Work required - Each line starting at the one that contains "0, 100000, jnp.int32)" and ending at the one that contains "tgt = jnp.repeat(jnp.arange(N, dtype=jnp.int32), K)" must be returned exactly, and the rest of the listing is left out.

Material provided -
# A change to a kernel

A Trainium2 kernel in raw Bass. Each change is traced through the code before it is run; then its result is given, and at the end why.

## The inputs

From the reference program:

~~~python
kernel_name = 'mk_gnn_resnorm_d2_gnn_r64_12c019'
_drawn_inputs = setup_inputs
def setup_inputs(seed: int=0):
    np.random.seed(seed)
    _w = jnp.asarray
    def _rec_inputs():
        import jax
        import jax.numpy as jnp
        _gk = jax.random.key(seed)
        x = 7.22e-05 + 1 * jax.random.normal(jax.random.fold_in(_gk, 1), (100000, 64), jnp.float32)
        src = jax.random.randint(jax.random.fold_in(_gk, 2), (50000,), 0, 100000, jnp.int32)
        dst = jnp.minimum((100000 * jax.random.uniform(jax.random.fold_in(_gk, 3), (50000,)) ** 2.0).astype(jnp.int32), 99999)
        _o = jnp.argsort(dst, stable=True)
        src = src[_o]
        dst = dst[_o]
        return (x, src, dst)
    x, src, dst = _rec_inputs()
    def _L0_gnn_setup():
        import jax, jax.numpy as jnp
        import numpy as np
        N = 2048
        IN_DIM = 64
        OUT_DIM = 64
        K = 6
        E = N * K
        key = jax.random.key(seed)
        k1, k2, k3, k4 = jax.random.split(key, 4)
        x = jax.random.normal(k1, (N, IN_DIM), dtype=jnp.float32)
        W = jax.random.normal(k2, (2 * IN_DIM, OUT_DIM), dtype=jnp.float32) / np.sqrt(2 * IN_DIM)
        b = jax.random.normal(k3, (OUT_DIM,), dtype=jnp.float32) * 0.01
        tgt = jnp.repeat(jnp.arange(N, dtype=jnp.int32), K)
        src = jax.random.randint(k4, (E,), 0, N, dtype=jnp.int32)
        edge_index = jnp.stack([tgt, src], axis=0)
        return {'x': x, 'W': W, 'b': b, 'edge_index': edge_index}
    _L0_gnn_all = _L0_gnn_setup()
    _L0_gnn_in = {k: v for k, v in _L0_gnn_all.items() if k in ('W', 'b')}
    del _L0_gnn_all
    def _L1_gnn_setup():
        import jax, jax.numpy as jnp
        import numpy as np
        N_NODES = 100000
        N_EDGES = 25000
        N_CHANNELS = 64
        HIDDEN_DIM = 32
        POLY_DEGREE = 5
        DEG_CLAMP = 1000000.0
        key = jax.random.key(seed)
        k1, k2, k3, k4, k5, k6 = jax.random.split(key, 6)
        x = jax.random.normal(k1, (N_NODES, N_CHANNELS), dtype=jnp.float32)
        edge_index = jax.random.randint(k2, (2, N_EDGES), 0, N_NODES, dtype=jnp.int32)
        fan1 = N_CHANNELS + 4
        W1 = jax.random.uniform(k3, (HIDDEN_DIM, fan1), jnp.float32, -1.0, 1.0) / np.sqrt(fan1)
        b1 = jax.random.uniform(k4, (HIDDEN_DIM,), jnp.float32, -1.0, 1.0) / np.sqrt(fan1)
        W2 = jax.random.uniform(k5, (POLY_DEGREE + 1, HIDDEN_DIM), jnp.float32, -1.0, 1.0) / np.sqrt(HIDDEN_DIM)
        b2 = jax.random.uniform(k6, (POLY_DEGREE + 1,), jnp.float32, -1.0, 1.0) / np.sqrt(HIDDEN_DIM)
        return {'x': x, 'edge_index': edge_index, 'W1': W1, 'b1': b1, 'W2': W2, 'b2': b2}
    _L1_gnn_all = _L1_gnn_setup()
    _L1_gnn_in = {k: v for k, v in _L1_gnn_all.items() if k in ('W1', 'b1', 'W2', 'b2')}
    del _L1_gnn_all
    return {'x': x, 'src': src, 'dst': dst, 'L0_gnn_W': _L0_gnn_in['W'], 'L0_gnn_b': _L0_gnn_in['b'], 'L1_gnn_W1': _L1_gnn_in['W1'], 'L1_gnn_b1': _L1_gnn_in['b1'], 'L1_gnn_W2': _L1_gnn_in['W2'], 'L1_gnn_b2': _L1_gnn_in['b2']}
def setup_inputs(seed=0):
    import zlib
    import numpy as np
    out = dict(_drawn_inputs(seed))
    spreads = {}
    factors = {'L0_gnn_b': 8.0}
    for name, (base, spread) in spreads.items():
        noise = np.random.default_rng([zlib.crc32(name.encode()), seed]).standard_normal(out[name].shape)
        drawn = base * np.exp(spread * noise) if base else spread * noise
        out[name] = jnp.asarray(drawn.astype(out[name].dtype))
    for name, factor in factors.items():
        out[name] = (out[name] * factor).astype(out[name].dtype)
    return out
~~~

==

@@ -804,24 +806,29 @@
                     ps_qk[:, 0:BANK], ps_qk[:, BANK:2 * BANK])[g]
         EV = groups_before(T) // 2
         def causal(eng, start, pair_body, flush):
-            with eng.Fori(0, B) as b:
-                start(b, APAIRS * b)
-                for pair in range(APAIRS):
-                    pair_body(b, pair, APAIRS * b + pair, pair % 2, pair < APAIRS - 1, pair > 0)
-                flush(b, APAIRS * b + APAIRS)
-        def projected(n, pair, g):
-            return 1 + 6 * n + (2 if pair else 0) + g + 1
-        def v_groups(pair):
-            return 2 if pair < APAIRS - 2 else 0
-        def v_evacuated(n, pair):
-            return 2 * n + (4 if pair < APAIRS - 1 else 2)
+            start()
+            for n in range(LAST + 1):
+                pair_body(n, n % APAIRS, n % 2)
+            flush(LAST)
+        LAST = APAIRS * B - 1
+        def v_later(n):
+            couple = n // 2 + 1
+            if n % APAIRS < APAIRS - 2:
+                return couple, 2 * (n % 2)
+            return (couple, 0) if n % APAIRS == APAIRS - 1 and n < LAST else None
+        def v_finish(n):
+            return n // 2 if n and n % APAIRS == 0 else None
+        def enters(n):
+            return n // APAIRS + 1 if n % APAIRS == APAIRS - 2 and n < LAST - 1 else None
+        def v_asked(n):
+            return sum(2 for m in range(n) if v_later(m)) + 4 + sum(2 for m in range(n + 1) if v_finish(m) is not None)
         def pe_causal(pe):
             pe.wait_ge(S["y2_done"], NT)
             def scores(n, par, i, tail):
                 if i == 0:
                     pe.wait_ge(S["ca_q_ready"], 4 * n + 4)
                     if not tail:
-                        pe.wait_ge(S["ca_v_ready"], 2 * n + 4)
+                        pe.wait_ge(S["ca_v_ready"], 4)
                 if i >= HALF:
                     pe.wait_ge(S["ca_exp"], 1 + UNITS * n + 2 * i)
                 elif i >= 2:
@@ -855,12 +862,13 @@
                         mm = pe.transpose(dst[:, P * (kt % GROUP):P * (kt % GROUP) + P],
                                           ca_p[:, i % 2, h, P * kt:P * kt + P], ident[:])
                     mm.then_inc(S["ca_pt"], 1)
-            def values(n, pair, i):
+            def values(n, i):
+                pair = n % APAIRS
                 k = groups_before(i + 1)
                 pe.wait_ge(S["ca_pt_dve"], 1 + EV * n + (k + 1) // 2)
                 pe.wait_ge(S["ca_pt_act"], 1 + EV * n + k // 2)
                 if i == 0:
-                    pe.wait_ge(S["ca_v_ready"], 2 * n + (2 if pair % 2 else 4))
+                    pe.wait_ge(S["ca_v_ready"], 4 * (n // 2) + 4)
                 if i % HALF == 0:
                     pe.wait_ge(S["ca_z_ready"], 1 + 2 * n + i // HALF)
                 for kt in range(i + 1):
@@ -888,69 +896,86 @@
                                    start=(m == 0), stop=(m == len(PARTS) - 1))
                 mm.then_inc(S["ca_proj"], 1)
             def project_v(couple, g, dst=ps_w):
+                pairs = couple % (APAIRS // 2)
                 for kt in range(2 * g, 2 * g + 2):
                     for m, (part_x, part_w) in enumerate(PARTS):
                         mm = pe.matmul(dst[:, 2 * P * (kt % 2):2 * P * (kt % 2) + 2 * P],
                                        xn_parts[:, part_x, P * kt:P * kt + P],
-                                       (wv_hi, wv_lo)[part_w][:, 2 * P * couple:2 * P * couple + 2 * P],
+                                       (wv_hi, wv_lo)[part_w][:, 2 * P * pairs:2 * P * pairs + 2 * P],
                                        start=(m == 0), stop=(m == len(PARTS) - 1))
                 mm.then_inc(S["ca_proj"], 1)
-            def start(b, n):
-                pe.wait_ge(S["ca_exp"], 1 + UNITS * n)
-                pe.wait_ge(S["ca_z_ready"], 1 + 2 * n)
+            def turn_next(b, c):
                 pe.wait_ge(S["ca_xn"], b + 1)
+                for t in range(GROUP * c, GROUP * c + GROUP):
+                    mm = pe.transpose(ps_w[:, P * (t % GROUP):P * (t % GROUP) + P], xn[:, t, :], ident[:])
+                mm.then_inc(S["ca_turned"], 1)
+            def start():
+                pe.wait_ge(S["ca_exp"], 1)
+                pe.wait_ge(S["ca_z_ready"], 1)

Answer -
        src = jax.random.randint(jax.random.fold_in(_gk, 2), (50000,), 0, 100000, jnp.int32)
        dst = jnp.minimum((100000 * jax.random.uniform(jax.random.fold_in(_gk, 3), (50000,)) ** 2.0).astype(jnp.int32), 99999)
        _o = jnp.argsort(dst, stable=True)
        src = src[_o]
        dst = dst[_o]
        return (x, src, dst)
    x, src, dst = _rec_inputs()
    def _L0_gnn_setup():
        import jax, jax.numpy as jnp
        import numpy as np
        N = 2048
        IN_DIM = 64
        OUT_DIM = 64
        K = 6
        E = N * K
        key = jax.random.key(seed)
        k1, k2, k3, k4 = jax.random.split(key, 4)
        x = jax.random.normal(k1, (N, IN_DIM), dtype=jnp.float32)
        W = jax.random.normal(k2, (2 * IN_DIM, OUT_DIM), dtype=jnp.float32) / np.sqrt(2 * IN_DIM)
        b = jax.random.normal(k3, (OUT_DIM,), dtype=jnp.float32) * 0.01
        tgt = jnp.repeat(jnp.arange(N, dtype=jnp.int32), K)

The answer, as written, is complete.